The biggest change to the sport in a generation?

The RFL have announced sweeping changes to the laws of the sport to be introduced from 2024 onwards in the community game and at all levels of the game in 2025. These changes are arguably the greatest we have seen for a generation or even several generations.

Those changes include:

- Any contact above the armpit will be deemed a high tackle.
- There will be greater limitations in contact for the junior game.
- Forwards can only play 2,000 minutes in a season, backs can play 2,400 (i.e between 25 and 30 matches).
- There will be a mandatory six week off season in which players can have no full contact training.
- Increase in sanctions (i.e. larger suspensions for high tackles)

That's the upshot. But the full list of changes are available to read here. There are other changes being considered too, such as whether ankle taps should be banned, whether the defending team should retreat for 5 metres and not 10 and whether only two players should be allowed in one tackle.

The Spectre of Litigation

The RFL's Director of Operations and Legal, Rob Hicks, has insisted that these changes have nothing to do with the sport being sued by a group of ex-players, who claim that the sport failed to put in reasonable protections from head injuries. I do struggle to believe that this was not a consideration given the enormous threat it poses to the sport's solvency.

There is no question that the sport has made big strides when it comes to head injuries in recent years. In 2006, Stuart Fielden was knocked unconscious by a punch from Willie Mason in an Australia v Great Britain test match.

Mason was allowed to remain on the field. Fielden, once he regained consciousness, played on for a further 11 minutes. In today's game, Mason would have been sent off and Fielden would have been immediately removed from play and stood down from playing again for 11 days.

That represents significant change. It shows how the sport has moved on both with more suitable punishments for direct attacks to the head and more thorough protections for players who suffer head injuries.

There can be no doubt that the sport is taking this matter more seriously than it once did. And we should be proud of the steps that we have taken in the last decade or so.

The Impact

The reason behind the RFL's changes are noble. A study in the British Medical Journal, published in 2022, concluded that professional rugby players are 15 times more likely to be diagnosed with Motor Neurone Disease by comparison to the general population.

I have watched Rob Burrow's documentaries about living with MND. As with almost anyone who watched them, I was incredibly moved and horrified by the brutality and cruelty of this disease. 

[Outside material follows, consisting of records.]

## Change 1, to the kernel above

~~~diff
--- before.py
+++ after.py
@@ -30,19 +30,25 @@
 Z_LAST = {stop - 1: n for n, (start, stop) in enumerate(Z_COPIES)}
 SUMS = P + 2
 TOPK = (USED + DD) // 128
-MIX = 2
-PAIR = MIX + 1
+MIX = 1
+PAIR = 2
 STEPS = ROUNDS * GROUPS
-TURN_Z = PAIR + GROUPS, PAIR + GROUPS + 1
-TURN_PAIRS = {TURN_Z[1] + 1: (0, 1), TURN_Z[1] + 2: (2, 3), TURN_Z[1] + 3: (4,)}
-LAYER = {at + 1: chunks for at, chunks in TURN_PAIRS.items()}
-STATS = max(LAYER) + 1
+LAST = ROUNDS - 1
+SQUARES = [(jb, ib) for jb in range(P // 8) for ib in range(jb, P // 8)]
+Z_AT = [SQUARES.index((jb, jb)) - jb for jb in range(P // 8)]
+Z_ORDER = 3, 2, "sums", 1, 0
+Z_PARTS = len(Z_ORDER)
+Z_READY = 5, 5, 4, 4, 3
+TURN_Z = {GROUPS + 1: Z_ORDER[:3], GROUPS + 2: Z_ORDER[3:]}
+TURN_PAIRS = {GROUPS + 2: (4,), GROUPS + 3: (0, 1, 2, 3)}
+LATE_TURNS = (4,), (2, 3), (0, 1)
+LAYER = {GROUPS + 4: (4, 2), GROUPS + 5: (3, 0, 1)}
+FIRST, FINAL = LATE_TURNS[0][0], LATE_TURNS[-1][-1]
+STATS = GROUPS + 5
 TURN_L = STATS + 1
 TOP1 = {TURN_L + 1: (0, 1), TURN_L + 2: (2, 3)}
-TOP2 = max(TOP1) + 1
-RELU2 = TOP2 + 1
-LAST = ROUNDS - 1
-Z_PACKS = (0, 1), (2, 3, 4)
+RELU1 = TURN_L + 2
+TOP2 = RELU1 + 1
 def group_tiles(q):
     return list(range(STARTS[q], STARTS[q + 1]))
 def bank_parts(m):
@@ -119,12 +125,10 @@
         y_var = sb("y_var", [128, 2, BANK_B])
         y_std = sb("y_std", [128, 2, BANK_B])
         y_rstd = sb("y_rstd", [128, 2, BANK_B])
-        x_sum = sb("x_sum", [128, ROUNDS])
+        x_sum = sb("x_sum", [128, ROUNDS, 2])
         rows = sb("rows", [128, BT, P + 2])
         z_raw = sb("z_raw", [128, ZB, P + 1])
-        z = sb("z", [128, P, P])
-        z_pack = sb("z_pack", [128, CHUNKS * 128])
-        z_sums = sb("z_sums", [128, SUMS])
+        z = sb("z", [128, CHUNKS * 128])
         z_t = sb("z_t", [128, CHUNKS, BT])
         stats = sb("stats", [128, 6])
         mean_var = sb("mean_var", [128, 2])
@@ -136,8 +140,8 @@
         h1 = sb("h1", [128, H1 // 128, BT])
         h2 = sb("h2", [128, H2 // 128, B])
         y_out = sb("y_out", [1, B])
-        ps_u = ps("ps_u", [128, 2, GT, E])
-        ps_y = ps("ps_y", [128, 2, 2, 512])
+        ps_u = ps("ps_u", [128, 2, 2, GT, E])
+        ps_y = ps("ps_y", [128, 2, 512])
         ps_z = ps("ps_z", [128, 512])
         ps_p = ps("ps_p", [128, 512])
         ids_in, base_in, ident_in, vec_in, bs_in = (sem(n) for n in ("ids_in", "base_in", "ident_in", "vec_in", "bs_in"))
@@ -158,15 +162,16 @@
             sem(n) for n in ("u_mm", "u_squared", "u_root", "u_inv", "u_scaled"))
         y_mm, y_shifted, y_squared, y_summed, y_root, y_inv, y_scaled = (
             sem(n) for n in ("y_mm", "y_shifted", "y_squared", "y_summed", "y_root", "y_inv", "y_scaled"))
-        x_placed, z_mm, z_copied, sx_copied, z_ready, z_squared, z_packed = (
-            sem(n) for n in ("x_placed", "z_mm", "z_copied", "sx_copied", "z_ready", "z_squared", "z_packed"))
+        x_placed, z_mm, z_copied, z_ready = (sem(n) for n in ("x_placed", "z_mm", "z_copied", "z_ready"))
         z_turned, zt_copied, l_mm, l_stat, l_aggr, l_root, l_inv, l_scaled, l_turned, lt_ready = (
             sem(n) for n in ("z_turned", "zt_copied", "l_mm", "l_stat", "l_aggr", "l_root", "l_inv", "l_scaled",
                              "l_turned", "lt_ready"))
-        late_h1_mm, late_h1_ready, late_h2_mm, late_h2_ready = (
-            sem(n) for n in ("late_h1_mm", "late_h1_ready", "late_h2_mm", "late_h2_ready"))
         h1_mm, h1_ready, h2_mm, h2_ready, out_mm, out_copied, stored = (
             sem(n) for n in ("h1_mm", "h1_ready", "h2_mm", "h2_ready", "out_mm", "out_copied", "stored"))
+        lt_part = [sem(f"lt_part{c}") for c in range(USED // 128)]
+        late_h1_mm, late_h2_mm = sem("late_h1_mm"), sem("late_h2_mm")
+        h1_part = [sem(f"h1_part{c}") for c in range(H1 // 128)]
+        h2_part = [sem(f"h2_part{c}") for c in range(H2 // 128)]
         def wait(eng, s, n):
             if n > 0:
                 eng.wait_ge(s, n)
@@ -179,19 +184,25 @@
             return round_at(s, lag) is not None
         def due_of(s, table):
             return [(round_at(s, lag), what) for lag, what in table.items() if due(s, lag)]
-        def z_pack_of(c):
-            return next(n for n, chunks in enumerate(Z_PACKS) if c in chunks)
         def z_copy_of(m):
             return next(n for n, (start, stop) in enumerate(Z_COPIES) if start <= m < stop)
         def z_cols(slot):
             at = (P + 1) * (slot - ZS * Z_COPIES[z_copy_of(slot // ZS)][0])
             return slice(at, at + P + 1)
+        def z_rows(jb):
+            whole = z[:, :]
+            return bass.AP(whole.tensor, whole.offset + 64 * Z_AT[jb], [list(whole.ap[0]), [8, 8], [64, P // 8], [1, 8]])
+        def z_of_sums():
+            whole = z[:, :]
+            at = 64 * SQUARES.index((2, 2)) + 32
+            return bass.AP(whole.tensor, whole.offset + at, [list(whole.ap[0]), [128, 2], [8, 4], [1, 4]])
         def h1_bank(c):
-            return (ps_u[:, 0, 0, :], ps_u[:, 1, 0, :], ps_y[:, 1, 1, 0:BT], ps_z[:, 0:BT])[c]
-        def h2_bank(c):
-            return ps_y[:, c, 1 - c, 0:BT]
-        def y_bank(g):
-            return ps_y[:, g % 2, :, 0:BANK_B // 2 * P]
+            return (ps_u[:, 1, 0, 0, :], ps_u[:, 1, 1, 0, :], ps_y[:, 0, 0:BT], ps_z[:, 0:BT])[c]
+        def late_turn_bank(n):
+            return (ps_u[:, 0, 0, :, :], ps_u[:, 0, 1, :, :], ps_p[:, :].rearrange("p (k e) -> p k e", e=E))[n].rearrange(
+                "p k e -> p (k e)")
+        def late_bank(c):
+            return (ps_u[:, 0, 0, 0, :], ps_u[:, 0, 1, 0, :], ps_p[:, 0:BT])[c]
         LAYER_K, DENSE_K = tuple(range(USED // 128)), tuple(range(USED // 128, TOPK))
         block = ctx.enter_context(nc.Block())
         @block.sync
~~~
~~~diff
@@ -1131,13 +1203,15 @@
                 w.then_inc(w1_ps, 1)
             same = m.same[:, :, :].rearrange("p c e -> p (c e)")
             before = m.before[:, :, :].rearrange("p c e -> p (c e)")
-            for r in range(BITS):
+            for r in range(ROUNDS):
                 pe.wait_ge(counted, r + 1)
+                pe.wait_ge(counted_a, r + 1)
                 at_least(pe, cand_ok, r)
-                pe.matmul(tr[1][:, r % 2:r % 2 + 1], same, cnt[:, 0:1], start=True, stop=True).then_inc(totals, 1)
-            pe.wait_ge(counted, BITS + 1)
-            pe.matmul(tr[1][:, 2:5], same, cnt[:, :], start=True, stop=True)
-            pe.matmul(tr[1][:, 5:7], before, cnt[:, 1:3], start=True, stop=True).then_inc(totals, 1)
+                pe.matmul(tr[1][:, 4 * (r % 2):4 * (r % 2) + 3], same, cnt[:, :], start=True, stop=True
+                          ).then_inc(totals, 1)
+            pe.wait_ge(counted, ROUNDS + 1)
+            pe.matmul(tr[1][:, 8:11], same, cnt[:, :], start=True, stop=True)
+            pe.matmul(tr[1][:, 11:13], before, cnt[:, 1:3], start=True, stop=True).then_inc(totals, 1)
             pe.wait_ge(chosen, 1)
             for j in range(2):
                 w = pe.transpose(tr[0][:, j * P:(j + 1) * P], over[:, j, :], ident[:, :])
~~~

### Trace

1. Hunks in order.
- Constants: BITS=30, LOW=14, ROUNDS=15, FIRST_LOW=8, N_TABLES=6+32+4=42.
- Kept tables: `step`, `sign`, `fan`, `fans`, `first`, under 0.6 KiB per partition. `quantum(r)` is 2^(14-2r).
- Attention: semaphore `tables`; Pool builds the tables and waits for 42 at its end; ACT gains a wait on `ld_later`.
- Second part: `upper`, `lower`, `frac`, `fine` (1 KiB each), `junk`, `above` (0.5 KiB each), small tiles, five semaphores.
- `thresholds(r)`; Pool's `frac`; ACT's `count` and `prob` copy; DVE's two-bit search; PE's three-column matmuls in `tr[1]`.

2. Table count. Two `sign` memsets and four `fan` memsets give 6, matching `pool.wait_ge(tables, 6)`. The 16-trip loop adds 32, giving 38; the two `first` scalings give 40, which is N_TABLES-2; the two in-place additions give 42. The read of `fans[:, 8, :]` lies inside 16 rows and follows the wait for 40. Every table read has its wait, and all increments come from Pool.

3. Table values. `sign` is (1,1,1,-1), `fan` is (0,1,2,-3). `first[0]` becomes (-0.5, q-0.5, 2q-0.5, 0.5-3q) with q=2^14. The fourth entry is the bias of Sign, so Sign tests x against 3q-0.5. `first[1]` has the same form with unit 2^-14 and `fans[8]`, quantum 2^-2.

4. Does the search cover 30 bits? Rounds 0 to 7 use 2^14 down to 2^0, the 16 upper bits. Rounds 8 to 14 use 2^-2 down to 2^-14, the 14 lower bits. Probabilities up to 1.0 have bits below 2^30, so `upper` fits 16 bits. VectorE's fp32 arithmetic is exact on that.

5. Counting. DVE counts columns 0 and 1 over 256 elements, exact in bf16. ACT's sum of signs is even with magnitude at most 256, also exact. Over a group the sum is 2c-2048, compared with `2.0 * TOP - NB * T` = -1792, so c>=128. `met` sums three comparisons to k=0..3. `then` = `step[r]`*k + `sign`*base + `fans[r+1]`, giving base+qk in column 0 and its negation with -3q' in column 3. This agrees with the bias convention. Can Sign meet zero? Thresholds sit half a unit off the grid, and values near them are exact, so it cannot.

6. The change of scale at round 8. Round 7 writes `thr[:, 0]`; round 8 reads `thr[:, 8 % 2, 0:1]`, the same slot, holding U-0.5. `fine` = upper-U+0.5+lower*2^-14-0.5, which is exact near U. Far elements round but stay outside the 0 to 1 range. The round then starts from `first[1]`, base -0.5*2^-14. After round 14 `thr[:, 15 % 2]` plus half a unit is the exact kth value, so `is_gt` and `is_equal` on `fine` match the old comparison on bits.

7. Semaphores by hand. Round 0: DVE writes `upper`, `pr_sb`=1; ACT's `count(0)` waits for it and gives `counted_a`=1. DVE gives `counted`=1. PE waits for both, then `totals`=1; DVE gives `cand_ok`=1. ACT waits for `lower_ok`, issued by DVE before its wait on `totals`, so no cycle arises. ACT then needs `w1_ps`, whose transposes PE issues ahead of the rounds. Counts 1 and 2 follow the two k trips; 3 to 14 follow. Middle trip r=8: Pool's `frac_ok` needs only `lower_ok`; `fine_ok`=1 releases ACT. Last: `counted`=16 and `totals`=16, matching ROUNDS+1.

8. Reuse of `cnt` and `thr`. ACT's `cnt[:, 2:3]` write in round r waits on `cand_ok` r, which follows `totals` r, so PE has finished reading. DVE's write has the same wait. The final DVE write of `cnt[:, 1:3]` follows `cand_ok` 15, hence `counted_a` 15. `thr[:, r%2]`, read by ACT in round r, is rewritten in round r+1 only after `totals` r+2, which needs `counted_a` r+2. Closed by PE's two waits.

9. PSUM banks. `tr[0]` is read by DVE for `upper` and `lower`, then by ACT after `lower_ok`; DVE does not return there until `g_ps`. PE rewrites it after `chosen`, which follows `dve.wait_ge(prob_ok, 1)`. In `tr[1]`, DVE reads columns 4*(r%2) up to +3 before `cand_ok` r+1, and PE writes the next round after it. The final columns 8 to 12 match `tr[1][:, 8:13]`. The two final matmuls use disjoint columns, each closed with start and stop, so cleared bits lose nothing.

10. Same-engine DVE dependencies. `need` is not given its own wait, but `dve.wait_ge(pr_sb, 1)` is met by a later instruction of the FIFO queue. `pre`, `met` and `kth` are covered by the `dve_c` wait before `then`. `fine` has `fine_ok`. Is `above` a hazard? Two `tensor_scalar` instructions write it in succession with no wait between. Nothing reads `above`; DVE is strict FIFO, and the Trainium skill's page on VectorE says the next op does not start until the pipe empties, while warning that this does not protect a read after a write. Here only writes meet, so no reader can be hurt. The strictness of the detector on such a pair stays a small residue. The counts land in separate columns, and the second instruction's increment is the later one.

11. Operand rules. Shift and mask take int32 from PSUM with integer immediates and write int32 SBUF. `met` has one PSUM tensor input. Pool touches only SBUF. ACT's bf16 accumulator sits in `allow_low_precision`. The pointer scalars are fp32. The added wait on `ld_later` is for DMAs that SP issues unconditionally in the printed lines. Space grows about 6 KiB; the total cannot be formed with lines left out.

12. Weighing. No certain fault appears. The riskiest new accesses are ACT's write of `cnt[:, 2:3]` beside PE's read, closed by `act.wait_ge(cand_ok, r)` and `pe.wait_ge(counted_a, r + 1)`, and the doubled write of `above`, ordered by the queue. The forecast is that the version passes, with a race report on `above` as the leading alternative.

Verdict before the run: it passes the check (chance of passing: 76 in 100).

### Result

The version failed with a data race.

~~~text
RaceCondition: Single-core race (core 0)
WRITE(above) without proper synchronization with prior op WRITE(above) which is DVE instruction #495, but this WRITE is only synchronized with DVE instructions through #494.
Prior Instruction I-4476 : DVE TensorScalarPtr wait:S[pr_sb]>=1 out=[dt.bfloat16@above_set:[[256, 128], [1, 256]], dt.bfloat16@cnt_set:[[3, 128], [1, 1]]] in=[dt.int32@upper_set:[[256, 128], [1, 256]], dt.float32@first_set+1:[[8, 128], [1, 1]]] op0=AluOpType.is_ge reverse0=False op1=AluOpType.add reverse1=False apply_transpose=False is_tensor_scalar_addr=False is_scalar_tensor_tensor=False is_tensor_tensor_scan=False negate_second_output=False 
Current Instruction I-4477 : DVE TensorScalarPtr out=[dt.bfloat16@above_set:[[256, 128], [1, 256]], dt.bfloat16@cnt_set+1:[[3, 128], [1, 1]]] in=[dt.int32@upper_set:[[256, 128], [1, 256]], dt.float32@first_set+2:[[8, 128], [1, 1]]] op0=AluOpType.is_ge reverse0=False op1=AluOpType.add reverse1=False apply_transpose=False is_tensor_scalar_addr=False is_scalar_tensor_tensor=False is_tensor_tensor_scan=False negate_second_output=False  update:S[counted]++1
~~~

I should also say that I was moved by the Burrow family's bravery in sharing the most personal of moments and the most painful of experiences to open eyes about quite how devastating MND is. 

Other studies have shown an increased risk of dementia in former players and of CTE (especially associated with longer playing careers).

My view is that if there are moves that the sport can take which can begin to reduce this risk, even if that impacts on the product, our duty to the players who sacrifice so much for our entertainment should come first.

The Impact

The counter-argument is that players know how tough rugby is to play, the risk of injury is high and that the very nature of our sport means risk cannot be eliminated.

Whatever your view of the proposed changes, it is right to consider the impact that they may have.

The reality is that if these changes are not adopted in the NRL and international games, we are effectively going to be playing a different sport to the rest of the world. When international competition comes around, this may place our players at greater risk. 

Many questions are raised. Here are just a few:

With limits on the amount of playing time per season, could it be the case that a player like Jack Welsby plays his 30 matches per year all for St Helens and then could not play for England at a World Cup? How do the RFL plan to manage this for its national team?

Will the fact that we are playing under different laws make it more difficult to recruit NRL players, or will our game be less attractive to them?

Has the RFL considered that lowering the bar for a high tackle may lead to defenders dipping into tackles and seeing the heads of defenders clash with attackers knees, hips and elbows? Are we simply changing the mechanism by which head injuries occur rather than reducing them?

Are these changes going to reduce the sport's insurance premiums, which have skyrocketed in recent years?

And most importantly of all, will these changes drive fans away from the sport? 

Even the most minor of inconvenience or most inconsequential refereeing error leads to some of our fans declaring that 'the game's gone' or the utterance of every rugby league fan's favourite phrase (that something is a 'farce').

Many in the game loudly declared how fans were turning away from the sport in their droves when we made a half-hearted effort to increase suspensions for foul play the other year (the opposite was true, with TV viewing figures, attendance figures and participation figures all going in the right direction, but why let facts spoil a good moan?).

But these changes are more fundamental and when implemented will mean that the sport will look very different indeed.

We need to live in the real world though. People may like moaning on social media saying how they feel it is not right that ex-players are suing the sport.

That opinion doesn't change reality though. It is happening. No amount of social media tubthumping can change that. The real world consequences are that the sport's insurance premiums have increased. Win or lose the case, the RFL will have a significant legal bill to pay (and a significantly higher one if they lose).

I sense that we are in the territory of adapt or die. The RFL has chosen to adapt. It seems to be preferable to the alternative.